Writer’s block can be a pain. I’ve heard so many writers speak about having it and can’t focus enough to get their pages completed. Writer’s block can be a devastating ailment to many a writer over the course of their career. It’s something that can halt production for an author to their works for days, weeks, months, or even, yes, say it with me, YEARS. Writer’s block is a horrible thing to develop. But how can we get over it?
Believe it or not, writer’s block, not the one you’re reading now, but the mental ailment to many writers is just a form of stress. It is curable not by tangible things, not in most cases anyway, but by focusing on the task at hand. Authors throughout the ages has been battling writer’s block in one stage or another since the dawn of the pen & ink. Writers sometimes have been forced to go through extravagant means to finally resist the urge to freeze up mentally.
But curing the ailment can be as simple as it started or beyond complex. Keeping it simple is one of the best options.
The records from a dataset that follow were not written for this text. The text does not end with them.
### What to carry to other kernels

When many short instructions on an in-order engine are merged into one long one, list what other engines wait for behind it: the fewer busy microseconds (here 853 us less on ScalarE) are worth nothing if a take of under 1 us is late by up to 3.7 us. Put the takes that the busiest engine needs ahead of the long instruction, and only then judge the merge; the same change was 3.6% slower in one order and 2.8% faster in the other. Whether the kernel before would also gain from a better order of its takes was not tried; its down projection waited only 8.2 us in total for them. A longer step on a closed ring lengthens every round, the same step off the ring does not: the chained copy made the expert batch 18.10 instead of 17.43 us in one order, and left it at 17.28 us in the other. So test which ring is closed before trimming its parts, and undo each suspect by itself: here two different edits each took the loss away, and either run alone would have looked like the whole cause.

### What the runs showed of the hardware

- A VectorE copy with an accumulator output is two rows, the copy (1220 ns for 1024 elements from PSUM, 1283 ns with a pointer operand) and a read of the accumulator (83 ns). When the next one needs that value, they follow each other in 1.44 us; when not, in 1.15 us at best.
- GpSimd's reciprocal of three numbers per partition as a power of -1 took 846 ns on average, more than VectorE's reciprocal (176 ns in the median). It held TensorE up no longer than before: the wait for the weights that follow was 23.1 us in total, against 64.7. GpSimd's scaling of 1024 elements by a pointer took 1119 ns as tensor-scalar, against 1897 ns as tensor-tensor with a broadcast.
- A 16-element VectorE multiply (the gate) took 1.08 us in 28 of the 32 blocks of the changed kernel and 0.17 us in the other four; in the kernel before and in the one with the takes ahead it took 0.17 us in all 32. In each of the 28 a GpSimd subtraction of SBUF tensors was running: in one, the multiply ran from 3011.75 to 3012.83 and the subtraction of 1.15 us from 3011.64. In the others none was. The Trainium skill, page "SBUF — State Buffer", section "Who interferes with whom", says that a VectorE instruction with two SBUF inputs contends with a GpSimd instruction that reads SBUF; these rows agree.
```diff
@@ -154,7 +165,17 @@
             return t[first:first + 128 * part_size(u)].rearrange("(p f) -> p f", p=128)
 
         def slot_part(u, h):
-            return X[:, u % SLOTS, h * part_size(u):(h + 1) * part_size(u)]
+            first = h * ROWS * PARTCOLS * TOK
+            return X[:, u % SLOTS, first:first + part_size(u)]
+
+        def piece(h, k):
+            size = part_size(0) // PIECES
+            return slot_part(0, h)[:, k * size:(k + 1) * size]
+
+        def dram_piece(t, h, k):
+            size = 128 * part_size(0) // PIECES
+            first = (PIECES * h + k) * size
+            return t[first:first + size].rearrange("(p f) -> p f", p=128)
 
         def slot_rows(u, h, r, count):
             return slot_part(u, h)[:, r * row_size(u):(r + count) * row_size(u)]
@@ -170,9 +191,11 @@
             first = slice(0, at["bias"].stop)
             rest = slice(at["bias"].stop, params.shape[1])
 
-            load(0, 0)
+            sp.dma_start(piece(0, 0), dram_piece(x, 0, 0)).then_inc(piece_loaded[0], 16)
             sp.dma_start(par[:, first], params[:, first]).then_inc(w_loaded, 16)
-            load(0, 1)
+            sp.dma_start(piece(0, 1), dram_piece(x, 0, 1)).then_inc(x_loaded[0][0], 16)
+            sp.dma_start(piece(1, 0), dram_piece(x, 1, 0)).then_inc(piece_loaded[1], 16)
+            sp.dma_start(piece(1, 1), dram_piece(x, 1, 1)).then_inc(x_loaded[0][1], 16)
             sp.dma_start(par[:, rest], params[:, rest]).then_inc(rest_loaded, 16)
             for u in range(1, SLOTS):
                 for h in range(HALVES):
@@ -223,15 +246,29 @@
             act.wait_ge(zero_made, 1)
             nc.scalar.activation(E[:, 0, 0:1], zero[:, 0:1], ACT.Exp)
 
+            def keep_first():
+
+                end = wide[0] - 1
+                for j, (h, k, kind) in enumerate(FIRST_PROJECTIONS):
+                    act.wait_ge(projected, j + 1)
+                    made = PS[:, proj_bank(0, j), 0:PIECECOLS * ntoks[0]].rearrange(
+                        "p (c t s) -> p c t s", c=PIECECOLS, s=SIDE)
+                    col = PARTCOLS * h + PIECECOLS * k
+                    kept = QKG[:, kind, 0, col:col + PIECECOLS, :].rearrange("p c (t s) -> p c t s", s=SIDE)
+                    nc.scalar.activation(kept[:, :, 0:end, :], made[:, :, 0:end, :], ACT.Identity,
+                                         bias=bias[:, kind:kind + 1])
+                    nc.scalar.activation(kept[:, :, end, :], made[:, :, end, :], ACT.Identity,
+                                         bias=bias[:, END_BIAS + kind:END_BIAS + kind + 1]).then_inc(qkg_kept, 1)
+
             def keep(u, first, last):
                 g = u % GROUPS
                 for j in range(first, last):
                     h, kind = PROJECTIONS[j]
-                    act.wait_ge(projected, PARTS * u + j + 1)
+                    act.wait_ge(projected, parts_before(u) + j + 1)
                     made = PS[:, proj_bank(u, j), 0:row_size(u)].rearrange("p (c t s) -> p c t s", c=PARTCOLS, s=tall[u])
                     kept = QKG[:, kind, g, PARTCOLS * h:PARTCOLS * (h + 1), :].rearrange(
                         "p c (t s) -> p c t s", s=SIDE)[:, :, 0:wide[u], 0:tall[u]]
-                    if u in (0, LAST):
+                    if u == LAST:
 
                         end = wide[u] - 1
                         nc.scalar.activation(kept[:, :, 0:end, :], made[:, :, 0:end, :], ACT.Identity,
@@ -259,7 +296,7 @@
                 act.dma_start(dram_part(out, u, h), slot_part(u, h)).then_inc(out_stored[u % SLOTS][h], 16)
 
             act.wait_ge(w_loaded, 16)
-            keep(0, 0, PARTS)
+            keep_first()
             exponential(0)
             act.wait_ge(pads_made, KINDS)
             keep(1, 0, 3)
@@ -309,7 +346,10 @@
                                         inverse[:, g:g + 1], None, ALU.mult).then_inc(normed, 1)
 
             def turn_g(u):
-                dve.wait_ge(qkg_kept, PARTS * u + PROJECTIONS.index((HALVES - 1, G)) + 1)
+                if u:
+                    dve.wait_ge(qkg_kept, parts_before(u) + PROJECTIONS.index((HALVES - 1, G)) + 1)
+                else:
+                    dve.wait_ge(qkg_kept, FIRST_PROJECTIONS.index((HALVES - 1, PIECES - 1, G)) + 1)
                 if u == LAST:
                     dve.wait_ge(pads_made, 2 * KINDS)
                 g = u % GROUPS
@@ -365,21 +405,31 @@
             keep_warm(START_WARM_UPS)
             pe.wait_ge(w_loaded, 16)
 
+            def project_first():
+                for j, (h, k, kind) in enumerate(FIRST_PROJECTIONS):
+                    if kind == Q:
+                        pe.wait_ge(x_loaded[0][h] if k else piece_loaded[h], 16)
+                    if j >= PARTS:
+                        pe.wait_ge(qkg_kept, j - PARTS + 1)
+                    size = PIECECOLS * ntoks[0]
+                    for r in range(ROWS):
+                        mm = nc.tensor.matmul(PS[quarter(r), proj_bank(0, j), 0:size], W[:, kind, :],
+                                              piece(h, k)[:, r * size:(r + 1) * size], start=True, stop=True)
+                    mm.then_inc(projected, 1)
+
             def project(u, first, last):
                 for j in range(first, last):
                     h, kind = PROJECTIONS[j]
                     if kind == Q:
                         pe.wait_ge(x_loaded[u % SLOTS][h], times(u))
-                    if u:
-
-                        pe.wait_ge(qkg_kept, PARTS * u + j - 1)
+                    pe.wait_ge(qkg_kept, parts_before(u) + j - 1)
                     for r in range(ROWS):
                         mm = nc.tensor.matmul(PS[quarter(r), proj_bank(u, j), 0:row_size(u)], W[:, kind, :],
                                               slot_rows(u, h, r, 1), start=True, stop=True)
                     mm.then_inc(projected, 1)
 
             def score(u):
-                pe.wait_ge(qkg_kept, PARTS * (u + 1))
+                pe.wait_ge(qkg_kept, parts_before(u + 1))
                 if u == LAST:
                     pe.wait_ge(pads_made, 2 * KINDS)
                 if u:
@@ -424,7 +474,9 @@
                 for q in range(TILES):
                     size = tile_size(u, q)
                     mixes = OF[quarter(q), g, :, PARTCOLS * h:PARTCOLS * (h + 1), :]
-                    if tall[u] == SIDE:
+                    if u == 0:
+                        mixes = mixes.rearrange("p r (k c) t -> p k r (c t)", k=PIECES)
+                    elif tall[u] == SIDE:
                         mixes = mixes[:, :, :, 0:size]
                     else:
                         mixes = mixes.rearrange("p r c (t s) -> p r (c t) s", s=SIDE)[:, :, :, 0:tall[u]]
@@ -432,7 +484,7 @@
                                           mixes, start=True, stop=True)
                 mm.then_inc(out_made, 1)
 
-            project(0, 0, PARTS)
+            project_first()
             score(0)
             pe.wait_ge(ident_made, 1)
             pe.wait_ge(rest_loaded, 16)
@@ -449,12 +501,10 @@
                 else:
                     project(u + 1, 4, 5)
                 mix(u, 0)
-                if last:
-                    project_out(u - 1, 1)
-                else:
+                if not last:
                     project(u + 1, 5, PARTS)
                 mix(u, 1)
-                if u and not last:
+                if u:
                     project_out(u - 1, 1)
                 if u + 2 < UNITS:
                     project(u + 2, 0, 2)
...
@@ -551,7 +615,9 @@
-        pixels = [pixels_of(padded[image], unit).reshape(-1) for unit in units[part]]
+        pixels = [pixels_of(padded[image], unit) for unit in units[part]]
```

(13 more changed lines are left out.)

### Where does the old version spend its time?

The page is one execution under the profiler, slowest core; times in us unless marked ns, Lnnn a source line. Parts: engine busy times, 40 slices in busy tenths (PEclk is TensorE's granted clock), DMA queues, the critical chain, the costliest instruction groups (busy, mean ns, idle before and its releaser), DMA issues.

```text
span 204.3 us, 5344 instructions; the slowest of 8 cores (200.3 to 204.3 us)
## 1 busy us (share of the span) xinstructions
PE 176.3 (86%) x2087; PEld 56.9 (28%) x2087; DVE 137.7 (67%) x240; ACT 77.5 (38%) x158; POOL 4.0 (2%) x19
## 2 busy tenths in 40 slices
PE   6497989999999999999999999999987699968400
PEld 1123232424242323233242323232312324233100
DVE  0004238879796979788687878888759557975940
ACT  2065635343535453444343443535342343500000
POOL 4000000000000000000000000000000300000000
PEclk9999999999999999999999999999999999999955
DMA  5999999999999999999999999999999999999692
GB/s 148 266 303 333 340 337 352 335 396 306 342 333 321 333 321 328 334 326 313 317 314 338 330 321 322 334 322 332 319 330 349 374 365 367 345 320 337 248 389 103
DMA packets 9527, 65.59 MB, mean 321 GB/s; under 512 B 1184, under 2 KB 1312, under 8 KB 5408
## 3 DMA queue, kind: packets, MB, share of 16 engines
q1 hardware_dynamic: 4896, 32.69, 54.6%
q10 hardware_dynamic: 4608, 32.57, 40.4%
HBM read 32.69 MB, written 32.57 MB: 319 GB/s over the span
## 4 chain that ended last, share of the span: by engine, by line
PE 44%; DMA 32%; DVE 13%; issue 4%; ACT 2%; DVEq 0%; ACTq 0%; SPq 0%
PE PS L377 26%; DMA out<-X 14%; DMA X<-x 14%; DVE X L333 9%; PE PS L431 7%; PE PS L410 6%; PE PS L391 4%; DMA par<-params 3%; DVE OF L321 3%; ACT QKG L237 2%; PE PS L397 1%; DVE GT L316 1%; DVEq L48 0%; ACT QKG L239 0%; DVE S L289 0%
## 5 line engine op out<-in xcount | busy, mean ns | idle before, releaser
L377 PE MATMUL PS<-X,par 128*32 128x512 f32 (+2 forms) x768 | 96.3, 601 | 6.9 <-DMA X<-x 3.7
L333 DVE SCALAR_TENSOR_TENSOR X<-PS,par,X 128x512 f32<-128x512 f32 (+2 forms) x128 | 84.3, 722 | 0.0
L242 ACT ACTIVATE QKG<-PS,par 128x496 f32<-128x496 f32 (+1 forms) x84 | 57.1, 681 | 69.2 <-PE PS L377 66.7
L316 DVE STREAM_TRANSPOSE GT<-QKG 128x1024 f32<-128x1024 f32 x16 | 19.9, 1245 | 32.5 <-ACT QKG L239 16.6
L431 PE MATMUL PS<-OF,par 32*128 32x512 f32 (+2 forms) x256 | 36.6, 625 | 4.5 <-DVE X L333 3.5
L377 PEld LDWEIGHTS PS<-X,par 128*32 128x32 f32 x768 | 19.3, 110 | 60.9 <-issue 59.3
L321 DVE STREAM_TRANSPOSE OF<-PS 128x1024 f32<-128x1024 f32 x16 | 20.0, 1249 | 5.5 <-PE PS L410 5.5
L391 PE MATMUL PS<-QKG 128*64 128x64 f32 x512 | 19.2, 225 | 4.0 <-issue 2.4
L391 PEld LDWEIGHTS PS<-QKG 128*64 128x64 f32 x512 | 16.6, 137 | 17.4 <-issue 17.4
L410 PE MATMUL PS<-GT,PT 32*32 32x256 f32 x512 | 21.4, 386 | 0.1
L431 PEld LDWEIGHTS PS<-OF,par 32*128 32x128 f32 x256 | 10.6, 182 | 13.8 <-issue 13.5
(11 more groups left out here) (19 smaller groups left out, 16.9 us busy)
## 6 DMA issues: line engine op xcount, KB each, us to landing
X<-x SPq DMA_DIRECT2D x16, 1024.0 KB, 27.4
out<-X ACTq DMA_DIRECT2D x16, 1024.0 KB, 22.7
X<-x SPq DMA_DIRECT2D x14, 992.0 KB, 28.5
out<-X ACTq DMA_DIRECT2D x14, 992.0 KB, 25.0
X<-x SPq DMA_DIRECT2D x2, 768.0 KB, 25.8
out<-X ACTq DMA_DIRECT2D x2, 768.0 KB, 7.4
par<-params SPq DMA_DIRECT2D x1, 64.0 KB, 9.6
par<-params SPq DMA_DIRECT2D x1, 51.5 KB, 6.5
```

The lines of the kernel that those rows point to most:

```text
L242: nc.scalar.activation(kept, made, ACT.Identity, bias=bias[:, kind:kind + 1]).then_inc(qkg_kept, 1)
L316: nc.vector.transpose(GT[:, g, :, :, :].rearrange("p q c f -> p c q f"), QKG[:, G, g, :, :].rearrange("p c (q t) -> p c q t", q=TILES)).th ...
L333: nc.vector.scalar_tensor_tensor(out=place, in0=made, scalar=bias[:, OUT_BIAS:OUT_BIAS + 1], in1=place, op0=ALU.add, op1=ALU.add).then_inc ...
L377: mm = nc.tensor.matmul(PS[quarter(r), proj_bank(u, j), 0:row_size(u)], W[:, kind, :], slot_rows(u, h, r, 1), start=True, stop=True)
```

Let’s look at something here. When we have writer’s block we want to go out of our way to do things that excite us into writing. Let’s be clear here. These are only distractions from what caused the stump in the first place. Simple is the best way to get through it and simple demands just doing the things you were used to before the blockage. So what can we do to keep the cure for writer’s block simple?
Writing is definitely a simple cure. I know, writing, writer’s block, they don’t go hand in had… or do they? When we have writer’s block, writing small pieces such as paragraphs, sentences, or other little snippets can affect your blockage. When we begin to write little pieces we affect the brain’s ability to create in some positive ways. You may soon find yourself engorged in your project again. There is also something to be said for sentence writing. Putting one or two sentences onto the same manuscript can help you forge ahead even with writer’s block one sentence at a time until the flow starts again. Authors would do well to heed the call of the pen in times when they feel even the slightest urge to write. This easily be your mind telling you that it’s ready to get back to work but is still lingering in that lazy place.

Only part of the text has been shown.